Future investigations that study the relations of vascular conditions such as arterial stiffness to other risk factors such as IOP in glaucoma are necessary. The patient population of the present study consisted of those whose baseline IOP was relatively within a normal reference range. How a vascular condition alters the disease progression in the setting of high IOP or large IOP fluctuations is yet unknown. Understanding whether patients with particularly high PWV respond better to certain types of antiglaucoma medications over others may not only help our understanding of the effect of the medication on the disease, but also improve our management of patients with glaucoma. The present study suggests that patients with PWV should be identified early in the course of the disease to guide clinicians to assess their macular region more carefully. We also anticipate that PWV has the potential to single out patients who are less likely to respond to IOP reduction and more likely to benefit from systemic management of vascular conditions.

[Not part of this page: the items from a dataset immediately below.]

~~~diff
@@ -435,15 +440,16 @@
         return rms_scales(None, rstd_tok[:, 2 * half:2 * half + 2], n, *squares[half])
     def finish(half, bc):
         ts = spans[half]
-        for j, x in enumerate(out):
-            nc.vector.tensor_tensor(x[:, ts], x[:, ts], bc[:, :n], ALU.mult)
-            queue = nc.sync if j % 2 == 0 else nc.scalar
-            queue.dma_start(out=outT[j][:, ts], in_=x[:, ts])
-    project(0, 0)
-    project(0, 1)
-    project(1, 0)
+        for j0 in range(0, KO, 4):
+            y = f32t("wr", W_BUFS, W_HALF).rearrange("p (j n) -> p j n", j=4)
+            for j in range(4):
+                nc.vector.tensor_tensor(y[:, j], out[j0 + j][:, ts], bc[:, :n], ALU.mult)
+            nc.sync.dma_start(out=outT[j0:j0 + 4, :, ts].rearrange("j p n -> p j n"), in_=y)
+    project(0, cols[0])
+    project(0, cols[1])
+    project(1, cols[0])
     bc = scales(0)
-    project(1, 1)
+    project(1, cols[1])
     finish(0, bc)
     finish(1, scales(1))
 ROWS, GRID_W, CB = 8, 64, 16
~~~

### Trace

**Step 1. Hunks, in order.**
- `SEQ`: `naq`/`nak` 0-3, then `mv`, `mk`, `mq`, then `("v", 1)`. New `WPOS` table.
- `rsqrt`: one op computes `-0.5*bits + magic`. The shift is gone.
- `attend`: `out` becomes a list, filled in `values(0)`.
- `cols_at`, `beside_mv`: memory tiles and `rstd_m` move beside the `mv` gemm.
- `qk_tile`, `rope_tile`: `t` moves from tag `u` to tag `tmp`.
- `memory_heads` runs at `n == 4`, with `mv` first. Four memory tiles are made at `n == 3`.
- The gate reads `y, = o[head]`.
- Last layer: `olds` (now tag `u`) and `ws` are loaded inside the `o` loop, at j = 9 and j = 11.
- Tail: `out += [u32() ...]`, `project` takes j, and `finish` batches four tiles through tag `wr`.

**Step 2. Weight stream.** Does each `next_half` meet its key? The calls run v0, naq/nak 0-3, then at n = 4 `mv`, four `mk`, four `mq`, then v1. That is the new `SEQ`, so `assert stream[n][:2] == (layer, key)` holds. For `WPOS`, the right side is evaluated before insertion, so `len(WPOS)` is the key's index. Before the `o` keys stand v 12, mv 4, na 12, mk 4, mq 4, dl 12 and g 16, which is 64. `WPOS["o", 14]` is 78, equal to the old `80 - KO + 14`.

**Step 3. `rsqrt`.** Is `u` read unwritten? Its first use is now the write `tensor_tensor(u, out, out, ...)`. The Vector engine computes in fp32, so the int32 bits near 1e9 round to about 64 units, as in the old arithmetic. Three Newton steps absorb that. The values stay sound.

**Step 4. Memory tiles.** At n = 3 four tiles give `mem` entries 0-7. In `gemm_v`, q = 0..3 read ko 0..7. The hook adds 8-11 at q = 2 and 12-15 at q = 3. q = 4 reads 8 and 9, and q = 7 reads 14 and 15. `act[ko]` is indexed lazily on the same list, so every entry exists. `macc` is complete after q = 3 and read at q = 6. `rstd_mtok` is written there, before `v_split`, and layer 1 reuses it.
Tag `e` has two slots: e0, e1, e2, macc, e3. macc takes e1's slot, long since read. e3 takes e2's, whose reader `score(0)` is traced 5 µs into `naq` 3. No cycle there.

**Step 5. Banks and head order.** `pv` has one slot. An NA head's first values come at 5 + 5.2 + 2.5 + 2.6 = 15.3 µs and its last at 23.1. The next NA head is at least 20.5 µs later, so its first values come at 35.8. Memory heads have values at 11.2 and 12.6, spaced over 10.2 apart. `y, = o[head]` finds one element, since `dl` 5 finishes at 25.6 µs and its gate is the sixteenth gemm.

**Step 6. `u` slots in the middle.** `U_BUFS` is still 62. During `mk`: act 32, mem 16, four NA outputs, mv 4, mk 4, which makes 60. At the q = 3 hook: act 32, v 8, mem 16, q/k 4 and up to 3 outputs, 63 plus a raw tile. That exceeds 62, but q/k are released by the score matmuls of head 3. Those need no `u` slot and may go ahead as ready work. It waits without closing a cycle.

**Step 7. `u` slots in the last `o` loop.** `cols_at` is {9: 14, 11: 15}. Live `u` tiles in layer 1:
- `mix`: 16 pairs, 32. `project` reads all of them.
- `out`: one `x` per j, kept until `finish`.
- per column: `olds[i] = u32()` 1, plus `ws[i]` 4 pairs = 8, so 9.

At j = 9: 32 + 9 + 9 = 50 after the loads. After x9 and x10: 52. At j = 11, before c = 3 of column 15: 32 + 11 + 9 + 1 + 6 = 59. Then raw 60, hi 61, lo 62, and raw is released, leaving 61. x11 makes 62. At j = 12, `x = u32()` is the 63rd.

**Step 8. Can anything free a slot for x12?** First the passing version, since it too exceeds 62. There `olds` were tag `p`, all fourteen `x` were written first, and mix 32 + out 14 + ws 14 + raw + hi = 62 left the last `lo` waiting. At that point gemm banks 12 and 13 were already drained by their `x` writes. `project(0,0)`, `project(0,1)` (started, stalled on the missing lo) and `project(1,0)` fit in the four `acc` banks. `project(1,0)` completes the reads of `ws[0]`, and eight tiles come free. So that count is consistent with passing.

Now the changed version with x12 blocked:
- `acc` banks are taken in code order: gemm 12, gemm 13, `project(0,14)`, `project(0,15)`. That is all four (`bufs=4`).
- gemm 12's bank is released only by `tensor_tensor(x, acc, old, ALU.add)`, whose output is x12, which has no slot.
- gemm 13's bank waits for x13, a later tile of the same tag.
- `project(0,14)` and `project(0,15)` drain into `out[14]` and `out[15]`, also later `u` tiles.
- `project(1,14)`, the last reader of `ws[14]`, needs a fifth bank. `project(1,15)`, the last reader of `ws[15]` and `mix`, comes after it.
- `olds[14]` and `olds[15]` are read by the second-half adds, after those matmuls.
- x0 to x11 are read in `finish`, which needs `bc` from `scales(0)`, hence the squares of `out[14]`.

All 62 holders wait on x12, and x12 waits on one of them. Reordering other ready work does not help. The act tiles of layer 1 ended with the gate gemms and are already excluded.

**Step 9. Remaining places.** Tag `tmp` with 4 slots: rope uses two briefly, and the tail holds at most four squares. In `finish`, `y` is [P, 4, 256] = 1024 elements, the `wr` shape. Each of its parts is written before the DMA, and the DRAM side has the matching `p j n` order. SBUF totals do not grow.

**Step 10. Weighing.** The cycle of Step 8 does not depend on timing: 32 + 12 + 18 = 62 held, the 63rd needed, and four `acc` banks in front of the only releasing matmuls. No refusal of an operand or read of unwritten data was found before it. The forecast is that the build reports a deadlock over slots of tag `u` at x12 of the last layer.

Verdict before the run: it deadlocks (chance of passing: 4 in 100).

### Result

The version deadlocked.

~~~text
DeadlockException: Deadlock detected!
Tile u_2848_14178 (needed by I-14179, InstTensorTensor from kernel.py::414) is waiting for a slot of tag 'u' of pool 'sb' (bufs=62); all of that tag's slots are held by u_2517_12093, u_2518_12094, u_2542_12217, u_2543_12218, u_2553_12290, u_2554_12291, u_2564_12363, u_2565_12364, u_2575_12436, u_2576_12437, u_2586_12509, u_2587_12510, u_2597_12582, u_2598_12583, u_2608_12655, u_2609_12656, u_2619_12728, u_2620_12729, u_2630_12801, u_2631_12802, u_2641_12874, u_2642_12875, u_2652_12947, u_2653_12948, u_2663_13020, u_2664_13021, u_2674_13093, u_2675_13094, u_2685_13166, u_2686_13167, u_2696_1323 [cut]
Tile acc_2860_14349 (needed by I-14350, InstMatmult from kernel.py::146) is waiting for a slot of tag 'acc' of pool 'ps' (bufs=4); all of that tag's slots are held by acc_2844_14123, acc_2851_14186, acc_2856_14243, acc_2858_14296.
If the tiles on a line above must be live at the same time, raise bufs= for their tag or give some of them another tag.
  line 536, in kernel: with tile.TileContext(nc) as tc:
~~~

Although we believe that we have clearly identified an association between systemic arterial stiffness and structural damage at macula, we recognize that the study carries several limitations. First, this study is inherently limited by its retrospective design. Although we were able to find an association between the PWV and initial structural damage at macular GCIPL, we were not able to ascertain a causal relationship owing to the nature of the study design. Second, the number of patients who demonstrated structural damage was small, and the small number may have affected the results. Third, the results of the study may not be generalized; the study population consisted of those referred to a tertiary clinic for specialized management. Fourth, OCT angiography data were available in only some of the patients included, preventing further analyses with angiography data other than cross-sectional comparisons. Last, we did not assess VF progression to determine whether structural damage at the macular GCIPL translated to functional loss in our patients. However, we believe that the relationship between systemic arterial stiffness and preferential site of structural damage in OAG may have been confounded by the subjective nature of a functional measurement of damage such as perimetry.
This study examined the structural progression of patients with OAG with varying degrees of PWV. Longitudinal assessments of structural changes revealed that macular GCIPL loss tended to precede peripapillary RNFL loss in patients with glaucoma with a high PWV. A high PWV was a statistically significant predictor for initial structural damage at the macular GCIPL. The results of this study highlight the importance of cardiovascular disease in the initiation and progression of OAG as well as the need to develop a treatment protocol that does not exclusively involve lowering the IOP.